[Start of section]

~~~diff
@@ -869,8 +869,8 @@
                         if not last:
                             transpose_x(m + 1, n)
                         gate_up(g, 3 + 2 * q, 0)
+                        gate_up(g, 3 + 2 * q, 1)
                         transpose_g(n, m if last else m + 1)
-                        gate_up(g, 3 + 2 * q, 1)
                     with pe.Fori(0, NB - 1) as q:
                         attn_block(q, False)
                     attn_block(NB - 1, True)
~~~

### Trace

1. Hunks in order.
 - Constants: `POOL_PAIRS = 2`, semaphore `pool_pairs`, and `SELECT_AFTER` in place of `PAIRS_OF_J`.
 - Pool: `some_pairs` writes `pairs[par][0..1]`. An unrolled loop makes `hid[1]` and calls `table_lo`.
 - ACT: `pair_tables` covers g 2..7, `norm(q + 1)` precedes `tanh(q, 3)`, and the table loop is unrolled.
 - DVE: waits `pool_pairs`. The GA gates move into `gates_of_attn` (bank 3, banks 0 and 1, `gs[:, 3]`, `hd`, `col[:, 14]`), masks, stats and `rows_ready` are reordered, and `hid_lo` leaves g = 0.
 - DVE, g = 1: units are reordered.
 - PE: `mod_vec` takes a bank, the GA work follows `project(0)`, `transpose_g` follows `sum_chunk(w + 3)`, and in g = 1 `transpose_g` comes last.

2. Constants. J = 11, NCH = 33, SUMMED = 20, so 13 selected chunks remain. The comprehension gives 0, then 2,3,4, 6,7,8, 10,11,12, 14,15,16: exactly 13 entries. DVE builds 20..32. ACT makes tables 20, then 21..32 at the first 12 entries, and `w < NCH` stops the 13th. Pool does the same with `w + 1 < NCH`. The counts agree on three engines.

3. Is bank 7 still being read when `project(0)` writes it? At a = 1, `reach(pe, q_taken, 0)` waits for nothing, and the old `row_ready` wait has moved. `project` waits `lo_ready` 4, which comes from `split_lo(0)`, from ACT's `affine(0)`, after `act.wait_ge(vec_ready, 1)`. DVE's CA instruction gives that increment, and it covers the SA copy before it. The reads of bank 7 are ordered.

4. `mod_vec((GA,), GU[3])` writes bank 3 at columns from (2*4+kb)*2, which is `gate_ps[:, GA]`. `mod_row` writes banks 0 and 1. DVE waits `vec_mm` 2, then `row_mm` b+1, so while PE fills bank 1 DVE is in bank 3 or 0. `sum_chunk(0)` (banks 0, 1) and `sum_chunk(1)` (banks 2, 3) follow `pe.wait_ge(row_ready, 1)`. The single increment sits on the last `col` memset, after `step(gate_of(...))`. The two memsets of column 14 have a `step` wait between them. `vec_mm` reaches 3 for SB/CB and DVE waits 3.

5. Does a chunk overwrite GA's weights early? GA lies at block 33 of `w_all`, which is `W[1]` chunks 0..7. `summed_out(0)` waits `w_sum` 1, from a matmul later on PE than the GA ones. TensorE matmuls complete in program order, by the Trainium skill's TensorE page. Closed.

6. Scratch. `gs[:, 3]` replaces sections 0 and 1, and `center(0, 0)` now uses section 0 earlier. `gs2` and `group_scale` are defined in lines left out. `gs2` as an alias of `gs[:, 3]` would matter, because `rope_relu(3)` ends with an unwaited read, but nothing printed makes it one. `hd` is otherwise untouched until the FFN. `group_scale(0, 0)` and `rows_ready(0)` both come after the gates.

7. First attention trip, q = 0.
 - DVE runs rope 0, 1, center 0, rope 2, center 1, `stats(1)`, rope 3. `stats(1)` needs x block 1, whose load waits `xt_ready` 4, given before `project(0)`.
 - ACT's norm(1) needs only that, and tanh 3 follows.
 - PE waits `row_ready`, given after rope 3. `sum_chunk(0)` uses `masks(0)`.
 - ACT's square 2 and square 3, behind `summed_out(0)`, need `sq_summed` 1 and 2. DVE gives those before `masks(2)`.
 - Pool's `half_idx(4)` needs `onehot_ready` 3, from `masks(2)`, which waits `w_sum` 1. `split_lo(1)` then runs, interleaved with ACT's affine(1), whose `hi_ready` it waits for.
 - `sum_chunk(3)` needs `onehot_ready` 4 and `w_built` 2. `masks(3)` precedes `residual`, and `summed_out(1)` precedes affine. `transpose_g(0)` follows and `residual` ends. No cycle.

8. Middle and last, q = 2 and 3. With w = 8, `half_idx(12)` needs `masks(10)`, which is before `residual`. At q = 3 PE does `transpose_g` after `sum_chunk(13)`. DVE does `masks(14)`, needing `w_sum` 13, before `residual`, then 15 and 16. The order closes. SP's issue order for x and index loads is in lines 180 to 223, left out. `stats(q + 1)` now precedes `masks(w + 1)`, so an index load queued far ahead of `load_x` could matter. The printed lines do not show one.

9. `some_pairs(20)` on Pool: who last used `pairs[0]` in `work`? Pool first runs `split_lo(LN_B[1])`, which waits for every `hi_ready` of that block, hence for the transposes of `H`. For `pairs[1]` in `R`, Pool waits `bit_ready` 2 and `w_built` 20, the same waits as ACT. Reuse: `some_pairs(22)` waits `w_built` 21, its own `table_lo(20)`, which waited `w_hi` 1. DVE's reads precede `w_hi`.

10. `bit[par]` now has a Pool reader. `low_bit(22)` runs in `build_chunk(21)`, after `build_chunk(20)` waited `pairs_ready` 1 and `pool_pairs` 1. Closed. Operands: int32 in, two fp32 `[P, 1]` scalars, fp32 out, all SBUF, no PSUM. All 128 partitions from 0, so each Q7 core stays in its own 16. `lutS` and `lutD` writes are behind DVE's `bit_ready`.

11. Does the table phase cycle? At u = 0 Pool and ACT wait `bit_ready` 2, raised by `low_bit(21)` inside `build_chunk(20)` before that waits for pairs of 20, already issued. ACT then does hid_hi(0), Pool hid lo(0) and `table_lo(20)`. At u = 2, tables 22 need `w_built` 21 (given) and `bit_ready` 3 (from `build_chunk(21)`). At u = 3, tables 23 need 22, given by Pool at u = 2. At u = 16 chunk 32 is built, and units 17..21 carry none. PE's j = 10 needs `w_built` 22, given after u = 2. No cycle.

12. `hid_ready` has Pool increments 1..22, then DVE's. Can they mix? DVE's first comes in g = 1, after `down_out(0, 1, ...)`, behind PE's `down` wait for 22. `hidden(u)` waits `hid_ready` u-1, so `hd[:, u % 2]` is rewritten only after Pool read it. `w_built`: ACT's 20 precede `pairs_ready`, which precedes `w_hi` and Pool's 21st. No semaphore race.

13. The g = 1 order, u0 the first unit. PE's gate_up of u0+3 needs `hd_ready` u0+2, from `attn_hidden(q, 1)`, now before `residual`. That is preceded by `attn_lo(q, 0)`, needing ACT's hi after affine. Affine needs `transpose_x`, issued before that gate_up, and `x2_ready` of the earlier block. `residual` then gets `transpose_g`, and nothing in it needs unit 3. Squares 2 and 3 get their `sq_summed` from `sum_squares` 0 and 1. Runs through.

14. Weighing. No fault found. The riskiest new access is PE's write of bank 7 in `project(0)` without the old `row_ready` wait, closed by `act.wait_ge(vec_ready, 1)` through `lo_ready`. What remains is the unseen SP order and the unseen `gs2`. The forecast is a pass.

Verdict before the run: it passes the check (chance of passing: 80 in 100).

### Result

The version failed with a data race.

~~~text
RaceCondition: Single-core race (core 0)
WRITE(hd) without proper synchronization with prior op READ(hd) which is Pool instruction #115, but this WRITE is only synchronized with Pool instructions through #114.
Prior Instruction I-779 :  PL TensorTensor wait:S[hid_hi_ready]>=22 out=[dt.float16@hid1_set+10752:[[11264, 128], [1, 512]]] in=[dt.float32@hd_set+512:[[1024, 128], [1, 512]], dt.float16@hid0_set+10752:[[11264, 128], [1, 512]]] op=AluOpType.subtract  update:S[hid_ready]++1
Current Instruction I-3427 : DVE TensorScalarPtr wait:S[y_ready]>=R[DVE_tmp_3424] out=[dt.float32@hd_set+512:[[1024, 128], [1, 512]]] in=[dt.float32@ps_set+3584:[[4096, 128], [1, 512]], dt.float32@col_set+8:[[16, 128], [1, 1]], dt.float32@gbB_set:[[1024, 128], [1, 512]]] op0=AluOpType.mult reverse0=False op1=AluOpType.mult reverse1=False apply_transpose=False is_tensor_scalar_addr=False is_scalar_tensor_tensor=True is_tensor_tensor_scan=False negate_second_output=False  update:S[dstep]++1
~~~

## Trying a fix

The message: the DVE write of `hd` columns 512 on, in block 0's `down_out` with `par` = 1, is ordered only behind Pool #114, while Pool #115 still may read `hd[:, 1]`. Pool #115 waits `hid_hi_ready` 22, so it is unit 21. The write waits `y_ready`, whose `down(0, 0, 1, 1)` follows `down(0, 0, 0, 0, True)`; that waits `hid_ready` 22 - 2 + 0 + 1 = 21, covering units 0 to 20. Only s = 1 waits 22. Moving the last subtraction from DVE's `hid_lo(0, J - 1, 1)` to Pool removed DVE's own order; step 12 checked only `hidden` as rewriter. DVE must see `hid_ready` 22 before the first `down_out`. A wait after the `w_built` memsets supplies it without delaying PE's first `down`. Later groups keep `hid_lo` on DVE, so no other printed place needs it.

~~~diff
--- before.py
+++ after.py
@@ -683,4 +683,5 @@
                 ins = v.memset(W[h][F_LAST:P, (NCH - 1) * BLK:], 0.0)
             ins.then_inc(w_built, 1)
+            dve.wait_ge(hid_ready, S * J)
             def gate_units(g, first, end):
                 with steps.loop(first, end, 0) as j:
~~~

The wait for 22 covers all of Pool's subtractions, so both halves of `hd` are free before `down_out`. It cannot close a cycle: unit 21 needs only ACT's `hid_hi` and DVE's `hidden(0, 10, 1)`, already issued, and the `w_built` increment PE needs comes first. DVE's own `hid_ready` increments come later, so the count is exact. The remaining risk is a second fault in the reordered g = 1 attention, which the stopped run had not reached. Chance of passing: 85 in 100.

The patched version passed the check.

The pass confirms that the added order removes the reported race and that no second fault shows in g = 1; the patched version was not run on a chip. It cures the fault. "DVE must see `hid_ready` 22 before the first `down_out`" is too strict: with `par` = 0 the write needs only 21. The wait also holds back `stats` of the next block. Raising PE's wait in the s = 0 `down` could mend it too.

[End of section]

**Exercise requirements**
Working through the records, copy each line in which the word "needing" appears.

**Task result**
8. Middle and last, q = 2 and 3. With w = 8, `half_idx(12)` needs `masks(10)`, which is before `residual`. At q = 3 PE does `transpose_g` after `sum_chunk(13)`. DVE does `masks(14)`, needing `w_sum` 13, before `residual`, then 15 and 16. The order closes. SP's issue order for x and index loads is in lines 180 to 223, left out. `stats(q + 1)` now precedes `masks(w + 1)`, so an index load queued far ahead of `load_x` could matter. The printed lines do not show one.
13. The g = 1 order, u0 the first unit. PE's gate_up of u0+3 needs `hd_ready` u0+2, from `attn_hidden(q, 1)`, now before `residual`. That is preceded by `attn_lo(q, 0)`, needing ACT's hi after affine. Affine needs `transpose_x`, issued before that gate_up, and `x2_ready` of the earlier block. `residual` then gets `transpose_g`, and nothing in it needs unit 3. Squares 2 and 3 get their `sq_summed` from `sum_squares` 0 and 1. Runs through.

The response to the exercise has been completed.